* _Exercise input_
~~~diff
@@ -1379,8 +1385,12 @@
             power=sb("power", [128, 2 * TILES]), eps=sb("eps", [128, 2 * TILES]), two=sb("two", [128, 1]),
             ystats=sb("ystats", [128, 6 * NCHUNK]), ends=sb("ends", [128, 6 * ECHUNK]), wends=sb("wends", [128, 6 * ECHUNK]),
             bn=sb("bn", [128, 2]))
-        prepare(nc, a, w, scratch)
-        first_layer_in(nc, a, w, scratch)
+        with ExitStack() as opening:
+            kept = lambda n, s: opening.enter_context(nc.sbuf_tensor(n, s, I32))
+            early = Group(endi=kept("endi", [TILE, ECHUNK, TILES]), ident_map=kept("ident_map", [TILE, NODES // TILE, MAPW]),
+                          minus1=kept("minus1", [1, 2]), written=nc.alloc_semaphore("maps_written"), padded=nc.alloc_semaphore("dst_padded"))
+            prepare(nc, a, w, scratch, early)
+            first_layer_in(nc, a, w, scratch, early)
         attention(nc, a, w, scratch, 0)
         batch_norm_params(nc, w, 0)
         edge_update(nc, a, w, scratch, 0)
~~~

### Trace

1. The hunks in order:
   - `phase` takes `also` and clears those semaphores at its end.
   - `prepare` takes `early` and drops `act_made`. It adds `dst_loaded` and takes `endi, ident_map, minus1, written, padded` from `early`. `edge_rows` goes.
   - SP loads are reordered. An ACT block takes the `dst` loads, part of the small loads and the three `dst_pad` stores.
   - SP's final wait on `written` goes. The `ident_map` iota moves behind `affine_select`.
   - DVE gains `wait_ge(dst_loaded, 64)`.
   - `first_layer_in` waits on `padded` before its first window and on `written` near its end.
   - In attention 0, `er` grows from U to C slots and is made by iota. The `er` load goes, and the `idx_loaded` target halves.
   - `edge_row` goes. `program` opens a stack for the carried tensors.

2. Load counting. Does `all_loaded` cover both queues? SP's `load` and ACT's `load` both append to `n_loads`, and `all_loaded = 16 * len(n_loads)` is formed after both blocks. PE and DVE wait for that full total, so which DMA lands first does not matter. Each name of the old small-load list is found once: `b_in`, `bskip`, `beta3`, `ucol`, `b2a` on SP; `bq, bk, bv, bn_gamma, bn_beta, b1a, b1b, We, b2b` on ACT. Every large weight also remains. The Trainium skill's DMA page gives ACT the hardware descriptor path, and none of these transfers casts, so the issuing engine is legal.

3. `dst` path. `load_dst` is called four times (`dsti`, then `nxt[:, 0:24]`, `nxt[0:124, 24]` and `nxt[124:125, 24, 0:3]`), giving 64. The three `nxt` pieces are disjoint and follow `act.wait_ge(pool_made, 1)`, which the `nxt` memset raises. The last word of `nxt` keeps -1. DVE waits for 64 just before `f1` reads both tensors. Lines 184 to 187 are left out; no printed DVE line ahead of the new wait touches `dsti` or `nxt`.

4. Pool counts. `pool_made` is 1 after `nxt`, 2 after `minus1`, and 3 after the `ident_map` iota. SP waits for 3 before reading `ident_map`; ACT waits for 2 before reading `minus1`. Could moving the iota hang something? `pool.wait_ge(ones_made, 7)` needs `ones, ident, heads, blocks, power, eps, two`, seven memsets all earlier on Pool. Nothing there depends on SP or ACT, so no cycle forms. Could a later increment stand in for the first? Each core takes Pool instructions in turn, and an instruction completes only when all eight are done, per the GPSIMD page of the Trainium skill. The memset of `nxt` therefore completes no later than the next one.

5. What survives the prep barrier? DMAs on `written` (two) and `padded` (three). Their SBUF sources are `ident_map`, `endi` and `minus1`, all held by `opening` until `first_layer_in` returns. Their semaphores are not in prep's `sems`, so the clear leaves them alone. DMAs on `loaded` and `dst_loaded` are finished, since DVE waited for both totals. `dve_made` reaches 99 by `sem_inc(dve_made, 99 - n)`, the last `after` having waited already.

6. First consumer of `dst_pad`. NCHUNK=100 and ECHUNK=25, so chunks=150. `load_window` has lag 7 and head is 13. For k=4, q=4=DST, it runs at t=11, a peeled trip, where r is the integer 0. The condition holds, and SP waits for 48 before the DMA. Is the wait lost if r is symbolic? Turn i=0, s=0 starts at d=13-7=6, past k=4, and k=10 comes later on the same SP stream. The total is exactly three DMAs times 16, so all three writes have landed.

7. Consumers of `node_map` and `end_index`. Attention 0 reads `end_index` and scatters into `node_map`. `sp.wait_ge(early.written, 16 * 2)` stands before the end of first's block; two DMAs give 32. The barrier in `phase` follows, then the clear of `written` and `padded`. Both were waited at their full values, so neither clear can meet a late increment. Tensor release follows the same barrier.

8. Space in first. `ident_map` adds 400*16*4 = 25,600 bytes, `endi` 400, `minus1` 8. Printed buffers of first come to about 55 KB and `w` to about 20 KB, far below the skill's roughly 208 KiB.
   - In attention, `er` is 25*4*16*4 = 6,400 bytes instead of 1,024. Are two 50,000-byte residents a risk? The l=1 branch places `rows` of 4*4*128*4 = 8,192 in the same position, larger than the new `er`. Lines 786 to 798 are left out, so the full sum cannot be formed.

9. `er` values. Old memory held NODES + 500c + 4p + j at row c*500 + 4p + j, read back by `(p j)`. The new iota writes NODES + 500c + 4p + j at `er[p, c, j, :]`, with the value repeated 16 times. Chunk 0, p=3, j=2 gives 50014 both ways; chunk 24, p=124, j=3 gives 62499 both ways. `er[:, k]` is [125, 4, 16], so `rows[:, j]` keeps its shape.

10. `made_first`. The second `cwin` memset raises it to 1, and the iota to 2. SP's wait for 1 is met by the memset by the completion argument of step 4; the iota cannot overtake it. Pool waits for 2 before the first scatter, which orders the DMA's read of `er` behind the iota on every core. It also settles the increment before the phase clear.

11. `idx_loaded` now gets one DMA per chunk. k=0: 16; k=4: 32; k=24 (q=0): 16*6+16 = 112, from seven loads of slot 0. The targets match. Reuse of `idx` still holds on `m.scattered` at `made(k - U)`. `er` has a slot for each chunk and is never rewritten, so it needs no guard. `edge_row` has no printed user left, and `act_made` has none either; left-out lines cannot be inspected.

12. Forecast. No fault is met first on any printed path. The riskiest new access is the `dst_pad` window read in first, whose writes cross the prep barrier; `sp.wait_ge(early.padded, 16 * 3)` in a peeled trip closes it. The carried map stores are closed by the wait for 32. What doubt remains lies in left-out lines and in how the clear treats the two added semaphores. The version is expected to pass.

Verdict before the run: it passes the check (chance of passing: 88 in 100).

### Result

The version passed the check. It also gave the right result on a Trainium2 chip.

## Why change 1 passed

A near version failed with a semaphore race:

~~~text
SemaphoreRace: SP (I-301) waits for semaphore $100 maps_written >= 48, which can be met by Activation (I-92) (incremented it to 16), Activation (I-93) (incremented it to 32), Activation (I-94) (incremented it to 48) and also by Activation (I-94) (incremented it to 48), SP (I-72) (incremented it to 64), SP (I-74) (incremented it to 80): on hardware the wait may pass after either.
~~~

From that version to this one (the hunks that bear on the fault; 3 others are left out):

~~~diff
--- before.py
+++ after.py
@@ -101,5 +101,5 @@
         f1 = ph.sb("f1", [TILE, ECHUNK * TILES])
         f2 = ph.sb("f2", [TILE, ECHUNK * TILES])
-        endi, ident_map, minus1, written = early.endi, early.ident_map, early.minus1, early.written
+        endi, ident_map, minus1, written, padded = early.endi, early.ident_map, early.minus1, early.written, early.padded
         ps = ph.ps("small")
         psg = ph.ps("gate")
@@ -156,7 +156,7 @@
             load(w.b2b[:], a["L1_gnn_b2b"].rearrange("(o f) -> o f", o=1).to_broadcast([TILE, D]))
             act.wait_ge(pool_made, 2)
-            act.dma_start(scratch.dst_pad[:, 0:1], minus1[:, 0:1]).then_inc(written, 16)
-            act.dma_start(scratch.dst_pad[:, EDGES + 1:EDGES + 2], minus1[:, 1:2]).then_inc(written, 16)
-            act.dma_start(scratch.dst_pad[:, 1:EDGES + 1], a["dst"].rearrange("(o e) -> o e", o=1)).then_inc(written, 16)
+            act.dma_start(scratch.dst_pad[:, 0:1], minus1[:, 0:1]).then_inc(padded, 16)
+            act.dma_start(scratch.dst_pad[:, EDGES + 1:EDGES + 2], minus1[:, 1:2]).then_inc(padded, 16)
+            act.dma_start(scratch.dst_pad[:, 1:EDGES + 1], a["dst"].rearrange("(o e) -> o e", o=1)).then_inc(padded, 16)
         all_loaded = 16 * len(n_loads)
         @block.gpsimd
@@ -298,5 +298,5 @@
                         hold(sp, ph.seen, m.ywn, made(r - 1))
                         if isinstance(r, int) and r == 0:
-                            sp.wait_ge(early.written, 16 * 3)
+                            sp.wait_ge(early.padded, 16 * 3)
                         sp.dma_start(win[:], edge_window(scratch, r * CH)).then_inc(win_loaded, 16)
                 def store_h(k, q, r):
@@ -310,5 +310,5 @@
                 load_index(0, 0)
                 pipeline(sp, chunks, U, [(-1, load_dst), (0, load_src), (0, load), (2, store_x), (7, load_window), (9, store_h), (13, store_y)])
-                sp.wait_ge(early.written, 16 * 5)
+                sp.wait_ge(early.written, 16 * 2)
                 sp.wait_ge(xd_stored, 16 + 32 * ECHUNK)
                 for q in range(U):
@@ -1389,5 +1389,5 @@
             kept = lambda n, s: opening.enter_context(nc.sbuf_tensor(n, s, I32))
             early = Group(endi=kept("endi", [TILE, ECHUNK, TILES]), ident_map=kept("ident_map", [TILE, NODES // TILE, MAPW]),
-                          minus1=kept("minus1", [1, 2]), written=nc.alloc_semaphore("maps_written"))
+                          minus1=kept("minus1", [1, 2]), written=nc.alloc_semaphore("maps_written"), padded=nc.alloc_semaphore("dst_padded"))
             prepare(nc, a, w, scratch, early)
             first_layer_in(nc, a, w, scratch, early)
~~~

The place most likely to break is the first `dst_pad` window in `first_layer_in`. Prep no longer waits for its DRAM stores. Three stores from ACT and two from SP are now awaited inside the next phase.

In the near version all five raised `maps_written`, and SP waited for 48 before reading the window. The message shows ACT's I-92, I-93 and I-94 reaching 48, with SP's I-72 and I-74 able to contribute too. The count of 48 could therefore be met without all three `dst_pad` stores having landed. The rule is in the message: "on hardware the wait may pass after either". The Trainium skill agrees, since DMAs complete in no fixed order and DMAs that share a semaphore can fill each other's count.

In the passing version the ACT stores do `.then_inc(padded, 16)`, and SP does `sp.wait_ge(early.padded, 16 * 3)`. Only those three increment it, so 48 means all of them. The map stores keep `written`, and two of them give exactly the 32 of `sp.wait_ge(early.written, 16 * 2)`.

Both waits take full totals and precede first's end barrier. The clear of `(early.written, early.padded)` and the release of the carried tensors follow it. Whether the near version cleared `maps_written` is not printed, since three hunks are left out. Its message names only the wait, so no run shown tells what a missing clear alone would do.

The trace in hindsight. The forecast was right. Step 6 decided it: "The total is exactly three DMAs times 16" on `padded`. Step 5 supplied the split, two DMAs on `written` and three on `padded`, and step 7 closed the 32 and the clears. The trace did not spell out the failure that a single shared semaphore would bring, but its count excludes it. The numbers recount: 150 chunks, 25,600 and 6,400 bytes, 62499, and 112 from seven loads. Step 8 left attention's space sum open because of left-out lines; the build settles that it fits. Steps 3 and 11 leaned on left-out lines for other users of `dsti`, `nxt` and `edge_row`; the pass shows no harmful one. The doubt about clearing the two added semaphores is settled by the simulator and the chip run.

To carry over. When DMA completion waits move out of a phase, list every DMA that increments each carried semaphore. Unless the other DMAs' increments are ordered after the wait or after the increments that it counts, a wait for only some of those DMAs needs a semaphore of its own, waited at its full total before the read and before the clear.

* _How to complete this task_
Look back at the entries above and repeat, unchanged, every line from the line holding "- DVE gains" through the line holding "the carried tensors.".

* _Answer space_
   - DVE gains `wait_ge(dst_loaded, 64)`.
   - `first_layer_in` waits on `padded` before its first window and on `written` near its end.
   - In attention 0, `er` grows from U to C slots and is made by iota. The `er` load goes, and the `idx_loaded` target halves.
   - `edge_row` goes. `program` opens a stack for the carried tensors.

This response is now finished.